Certain groups in Wayne County remained closely tied to “German-ness” in the public eye, however, namely the Amish and Mennonite communities. In addition to their use of the German language, these groups experienced persecution because of their status as conscientious objectors, and their vocal opposition to the war.
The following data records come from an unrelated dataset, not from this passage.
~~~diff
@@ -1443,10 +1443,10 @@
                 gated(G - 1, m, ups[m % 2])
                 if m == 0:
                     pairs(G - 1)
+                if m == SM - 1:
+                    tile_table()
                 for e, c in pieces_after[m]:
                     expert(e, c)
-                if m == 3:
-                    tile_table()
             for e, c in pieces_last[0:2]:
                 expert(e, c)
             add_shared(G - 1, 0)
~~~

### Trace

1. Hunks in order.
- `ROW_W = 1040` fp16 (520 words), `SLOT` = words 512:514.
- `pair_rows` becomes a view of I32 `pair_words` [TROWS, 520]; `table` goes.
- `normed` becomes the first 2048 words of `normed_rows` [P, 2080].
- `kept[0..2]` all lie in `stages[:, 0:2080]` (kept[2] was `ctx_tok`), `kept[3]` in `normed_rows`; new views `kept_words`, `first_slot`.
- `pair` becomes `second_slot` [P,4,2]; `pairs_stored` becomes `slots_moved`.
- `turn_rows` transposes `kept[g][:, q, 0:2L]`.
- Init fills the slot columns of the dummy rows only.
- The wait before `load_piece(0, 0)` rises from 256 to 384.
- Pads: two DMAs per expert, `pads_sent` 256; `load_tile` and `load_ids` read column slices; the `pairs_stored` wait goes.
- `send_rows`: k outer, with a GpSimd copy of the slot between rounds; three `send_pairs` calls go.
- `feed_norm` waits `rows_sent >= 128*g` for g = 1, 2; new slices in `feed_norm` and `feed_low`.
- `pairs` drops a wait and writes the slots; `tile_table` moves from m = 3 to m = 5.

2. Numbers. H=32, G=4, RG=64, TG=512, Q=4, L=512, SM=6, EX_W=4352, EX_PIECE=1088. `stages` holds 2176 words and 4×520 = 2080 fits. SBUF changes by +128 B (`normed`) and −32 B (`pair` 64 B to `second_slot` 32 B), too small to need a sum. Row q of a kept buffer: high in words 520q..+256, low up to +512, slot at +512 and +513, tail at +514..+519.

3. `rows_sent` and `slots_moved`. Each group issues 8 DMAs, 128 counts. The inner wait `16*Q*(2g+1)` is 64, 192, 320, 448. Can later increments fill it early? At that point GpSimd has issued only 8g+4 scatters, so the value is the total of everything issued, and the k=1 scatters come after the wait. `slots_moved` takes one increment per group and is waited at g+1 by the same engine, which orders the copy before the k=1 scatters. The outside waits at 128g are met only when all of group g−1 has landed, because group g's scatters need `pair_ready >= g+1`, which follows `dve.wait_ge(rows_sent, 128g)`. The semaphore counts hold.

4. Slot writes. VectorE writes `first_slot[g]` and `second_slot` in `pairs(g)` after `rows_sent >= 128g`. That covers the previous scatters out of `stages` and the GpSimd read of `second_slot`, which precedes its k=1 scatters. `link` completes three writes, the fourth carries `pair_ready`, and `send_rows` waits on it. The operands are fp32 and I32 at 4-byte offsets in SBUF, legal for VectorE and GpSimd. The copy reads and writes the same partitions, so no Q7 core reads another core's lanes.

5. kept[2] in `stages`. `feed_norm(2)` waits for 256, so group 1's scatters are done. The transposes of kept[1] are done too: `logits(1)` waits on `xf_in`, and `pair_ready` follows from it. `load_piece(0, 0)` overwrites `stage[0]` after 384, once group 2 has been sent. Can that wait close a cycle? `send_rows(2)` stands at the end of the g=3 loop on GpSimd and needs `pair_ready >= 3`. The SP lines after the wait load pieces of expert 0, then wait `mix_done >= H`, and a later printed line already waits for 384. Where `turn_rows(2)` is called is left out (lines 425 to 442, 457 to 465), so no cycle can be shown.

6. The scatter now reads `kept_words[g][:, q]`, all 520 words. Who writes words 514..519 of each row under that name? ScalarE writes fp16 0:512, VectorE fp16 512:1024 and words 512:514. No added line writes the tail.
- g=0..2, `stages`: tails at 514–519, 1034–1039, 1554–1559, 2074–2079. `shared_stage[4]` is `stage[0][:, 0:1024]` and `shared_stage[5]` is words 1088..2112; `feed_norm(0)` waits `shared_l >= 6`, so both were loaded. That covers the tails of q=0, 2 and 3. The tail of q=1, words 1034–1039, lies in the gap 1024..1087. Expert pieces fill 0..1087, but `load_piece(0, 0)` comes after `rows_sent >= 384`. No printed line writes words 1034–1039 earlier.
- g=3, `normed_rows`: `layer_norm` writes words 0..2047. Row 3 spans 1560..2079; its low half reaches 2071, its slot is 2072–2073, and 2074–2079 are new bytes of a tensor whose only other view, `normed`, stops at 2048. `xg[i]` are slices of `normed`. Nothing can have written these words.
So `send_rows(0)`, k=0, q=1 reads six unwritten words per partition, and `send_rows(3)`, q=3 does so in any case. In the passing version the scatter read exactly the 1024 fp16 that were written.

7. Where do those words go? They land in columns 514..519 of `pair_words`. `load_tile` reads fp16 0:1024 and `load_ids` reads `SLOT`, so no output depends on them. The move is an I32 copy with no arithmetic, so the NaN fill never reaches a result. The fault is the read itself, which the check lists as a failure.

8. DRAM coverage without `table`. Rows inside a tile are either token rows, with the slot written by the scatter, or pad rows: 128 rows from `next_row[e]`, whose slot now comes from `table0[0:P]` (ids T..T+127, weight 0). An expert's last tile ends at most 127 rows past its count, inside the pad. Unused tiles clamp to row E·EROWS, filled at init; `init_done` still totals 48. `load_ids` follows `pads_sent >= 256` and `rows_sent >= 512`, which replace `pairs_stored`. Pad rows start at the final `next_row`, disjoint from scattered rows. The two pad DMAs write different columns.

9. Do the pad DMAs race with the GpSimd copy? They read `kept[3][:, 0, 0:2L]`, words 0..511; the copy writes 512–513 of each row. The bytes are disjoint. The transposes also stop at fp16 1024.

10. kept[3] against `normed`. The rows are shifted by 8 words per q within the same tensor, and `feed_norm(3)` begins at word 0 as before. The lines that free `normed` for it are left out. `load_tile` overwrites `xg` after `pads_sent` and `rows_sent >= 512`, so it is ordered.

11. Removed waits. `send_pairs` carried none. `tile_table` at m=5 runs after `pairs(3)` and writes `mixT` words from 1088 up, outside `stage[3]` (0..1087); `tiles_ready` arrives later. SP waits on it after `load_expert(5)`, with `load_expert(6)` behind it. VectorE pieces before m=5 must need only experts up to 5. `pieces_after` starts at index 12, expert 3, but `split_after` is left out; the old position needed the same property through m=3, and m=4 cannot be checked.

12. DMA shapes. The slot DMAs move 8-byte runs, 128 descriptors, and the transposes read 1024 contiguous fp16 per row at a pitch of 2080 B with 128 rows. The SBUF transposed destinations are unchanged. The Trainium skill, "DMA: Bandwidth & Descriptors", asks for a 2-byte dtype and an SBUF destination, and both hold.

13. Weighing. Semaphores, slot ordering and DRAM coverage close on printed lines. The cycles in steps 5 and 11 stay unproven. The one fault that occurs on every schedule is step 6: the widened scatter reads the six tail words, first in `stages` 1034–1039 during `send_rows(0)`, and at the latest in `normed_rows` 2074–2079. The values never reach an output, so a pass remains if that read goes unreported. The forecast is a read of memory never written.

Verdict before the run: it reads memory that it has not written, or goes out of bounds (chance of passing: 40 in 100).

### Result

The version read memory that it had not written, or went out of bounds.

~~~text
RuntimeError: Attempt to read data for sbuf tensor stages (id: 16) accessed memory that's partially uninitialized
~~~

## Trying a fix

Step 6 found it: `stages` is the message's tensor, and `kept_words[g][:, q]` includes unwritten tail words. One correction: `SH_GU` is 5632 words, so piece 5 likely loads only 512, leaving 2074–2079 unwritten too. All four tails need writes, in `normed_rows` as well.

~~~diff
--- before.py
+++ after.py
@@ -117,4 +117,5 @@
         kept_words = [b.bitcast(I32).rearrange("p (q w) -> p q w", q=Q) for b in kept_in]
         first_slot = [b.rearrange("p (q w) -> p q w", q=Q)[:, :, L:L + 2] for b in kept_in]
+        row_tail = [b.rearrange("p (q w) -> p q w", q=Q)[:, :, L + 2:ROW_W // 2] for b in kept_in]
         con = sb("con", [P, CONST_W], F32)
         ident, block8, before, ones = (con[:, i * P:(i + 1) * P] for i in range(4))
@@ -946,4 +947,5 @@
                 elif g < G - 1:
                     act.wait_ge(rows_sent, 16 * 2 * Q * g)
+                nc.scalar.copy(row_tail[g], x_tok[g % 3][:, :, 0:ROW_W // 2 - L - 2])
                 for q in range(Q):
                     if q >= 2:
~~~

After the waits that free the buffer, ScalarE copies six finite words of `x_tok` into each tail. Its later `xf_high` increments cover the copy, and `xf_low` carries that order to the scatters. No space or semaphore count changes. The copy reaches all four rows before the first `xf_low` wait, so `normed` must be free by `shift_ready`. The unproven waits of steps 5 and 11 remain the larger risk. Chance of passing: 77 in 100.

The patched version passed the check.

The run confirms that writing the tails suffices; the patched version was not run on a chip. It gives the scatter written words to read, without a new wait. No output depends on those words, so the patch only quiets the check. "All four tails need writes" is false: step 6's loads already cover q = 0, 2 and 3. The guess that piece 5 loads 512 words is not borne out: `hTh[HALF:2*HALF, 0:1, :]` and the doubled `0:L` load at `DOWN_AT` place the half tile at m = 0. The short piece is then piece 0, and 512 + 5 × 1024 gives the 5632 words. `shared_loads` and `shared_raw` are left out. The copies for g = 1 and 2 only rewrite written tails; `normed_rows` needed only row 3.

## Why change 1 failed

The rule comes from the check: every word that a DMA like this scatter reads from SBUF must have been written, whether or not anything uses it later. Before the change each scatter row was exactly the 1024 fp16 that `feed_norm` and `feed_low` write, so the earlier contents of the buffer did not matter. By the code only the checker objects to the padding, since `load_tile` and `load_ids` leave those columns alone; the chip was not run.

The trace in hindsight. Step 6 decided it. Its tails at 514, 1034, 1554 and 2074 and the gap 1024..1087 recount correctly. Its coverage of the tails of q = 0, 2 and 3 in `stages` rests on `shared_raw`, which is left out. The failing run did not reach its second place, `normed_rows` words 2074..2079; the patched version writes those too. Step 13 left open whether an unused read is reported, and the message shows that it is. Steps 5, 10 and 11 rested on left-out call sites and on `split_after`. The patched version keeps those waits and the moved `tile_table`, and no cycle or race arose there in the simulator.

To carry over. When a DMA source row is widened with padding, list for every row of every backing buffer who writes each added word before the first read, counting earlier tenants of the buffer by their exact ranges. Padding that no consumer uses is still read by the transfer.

Wayne County’s branch of the American Protective League, a nationwide organization dedicated to rooting out potential German sympathizers, specifically targeted the Amish and Mennonite community.3 Some Wayne County residents coerced Mennonites to violate the pacifist doctrine of their faith and purchase Liberty Bonds, going so far as to kidnap one Wooster Mennonite man.4 Samuel H. Miller, the editor of an Amish newspaper in nearby Holmes County, was tried and jailed for sedition because his paper printed pacifist literature.5 Although Mennonite churches supported the relief efforts of organizations such as the Red Cross, their refusal to participate in the war clashed with the nationalistic attitudes of many Wayne County residents.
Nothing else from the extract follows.